The COVID-19 pandemic also revealed issues of inequality in access to healthcare services between urban areas and remote regions. Limitations in healthcare facilities, medical personnel, medical equipment, and hospital capacity resulted in uneven pandemic response across Indonesia. This condition indicates that the national health system still faces structural problems that require comprehensive reform.

From a critical perspective, the COVID-19 pandemic provides an important lesson that the national health law framework must become more adaptive, responsive, and integrated in addressing future public health emergencies. One of the main weaknesses during the pandemic was the overlap of regulations and the frequently changing government policies, which created public confusion. In addition, coordination between central and regional governments in implementing health policies was still not optimal.

Based on these conditions, comprehensive health law reform is required to strengthen the crisis response system for future public health emergencies. First, harmonization of emergency health regulations is necessary to prevent normative overlaps between central and regional governments. Regulations on epidemic management should be designed in a more systematic manner and accompanied by clear implementation mechanisms.

Second, it is necessary to strengthen the protection of human rights in public health emergency policies. Any restriction on public rights must be carried out based on the principles of legality, proportionality, accountability, and transparency in order to prevent abuse of power.
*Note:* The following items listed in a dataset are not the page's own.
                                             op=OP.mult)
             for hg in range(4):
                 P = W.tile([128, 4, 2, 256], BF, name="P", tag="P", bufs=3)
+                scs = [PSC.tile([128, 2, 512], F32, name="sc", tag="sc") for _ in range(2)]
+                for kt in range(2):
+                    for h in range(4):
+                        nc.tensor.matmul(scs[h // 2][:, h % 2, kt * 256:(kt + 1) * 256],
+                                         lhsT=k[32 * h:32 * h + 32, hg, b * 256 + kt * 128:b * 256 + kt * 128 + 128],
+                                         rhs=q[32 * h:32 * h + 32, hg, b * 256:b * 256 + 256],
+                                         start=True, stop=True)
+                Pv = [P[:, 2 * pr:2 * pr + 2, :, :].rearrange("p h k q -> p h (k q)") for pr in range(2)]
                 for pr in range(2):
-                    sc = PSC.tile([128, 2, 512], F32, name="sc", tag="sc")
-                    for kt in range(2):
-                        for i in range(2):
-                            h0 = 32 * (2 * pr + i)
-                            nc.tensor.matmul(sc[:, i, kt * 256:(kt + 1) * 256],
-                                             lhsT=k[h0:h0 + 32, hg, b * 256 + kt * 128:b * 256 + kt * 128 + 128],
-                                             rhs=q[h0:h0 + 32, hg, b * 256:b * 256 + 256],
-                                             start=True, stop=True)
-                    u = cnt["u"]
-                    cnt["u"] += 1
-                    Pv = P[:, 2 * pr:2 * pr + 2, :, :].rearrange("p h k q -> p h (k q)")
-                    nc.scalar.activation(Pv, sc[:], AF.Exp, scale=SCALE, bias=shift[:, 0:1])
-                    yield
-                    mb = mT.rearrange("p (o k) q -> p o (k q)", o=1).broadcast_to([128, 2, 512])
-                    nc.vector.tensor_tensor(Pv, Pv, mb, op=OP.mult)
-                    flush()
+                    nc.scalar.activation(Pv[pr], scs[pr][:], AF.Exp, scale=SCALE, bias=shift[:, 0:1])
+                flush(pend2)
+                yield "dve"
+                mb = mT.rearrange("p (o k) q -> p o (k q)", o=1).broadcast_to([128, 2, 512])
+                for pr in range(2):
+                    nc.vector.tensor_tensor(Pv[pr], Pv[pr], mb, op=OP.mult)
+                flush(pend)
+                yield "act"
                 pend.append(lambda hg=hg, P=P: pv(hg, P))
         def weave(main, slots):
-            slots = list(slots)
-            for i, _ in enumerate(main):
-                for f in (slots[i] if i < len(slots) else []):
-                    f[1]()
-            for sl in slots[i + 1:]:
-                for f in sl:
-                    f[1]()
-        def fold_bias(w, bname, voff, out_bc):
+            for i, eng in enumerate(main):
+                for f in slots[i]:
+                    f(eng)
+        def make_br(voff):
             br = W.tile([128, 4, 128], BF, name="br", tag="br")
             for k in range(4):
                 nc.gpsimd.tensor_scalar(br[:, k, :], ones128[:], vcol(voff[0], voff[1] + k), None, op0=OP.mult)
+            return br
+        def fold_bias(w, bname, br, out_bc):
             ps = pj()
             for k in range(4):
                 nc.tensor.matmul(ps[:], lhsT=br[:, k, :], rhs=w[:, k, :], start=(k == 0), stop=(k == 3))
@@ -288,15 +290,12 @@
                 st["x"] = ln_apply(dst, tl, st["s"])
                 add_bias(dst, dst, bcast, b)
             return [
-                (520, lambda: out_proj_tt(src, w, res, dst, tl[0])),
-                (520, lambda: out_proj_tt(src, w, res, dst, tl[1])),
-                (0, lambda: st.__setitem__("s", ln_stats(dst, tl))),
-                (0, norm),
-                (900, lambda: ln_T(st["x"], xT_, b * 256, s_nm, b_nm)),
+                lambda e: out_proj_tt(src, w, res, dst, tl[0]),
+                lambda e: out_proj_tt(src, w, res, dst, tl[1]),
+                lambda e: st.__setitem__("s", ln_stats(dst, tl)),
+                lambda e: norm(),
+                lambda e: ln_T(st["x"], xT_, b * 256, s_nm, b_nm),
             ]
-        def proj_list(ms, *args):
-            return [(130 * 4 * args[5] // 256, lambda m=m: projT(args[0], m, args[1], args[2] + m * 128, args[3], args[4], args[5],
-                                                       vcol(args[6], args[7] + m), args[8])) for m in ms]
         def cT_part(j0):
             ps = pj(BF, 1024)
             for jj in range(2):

Third, legal reform should be directed toward strengthening the protection of public health data, particularly in the use of digital health technologies. The state must ensure that health data is processed securely, within limited scope, and solely for the purpose of public health response.

Fourth, it is necessary to strengthen the legal framework governing the distribution of vaccines and medicines to ensure equitable access to healthcare for all citizens. The state must establish legal mechanisms that guarantee fair and non-discriminatory distribution of vaccines.

Fifth, it is essential to strengthen the national health system through capacity building of hospitals, healthcare workers, health laboratories, and epidemiological surveillance systems. Health law reform should not be limited to regulatory aspects alone but must also be accompanied by institutional strengthening and healthcare infrastructure development.

Thus, the COVID-19 pandemic demonstrates that health law plays a highly significant role in managing public health crises. Law functions not only as an instrument of social control but also as a mechanism for protecting public rights and ensuring legal certainty in state policies. Therefore, adaptive, just, and human rights–oriented health law reform is an urgent necessity to ensure that Indonesia is better prepared to face future outbreaks and pandemics.

References

Constitution of the Republic of Indonesia of 1945.

Law of the Republic of Indonesia Number 6 of 2018 concerning Health Quarantine.

Law of the Republic of Indonesia Number 17 of 2023 concerning Health.

Law of the Republic of Indonesia Number 27 of 2022 concerning Personal Data Protection.

Presidential Decree Number 11 of 2020 concerning the Declaration of COVID-19 as a Public Health Emergency.

Presidential Decree Number 12 of 2020 concerning the Designation of the Non-Natural Disaster of COVID-19 Outbreak as a National Disaster.

Marzuki, P. M. (2021). Pengantar ilmu hukum. Kencana.

Nasution, B. J. (2013). Hukum kesehatan: Pertanggungjawaban dokter. Rineka Cipta.

Soekanto, S. (1990). Segi-segi hukum hak dan kewajiban pasien dalam kerangka hukum kesehatan. Mandar Maju.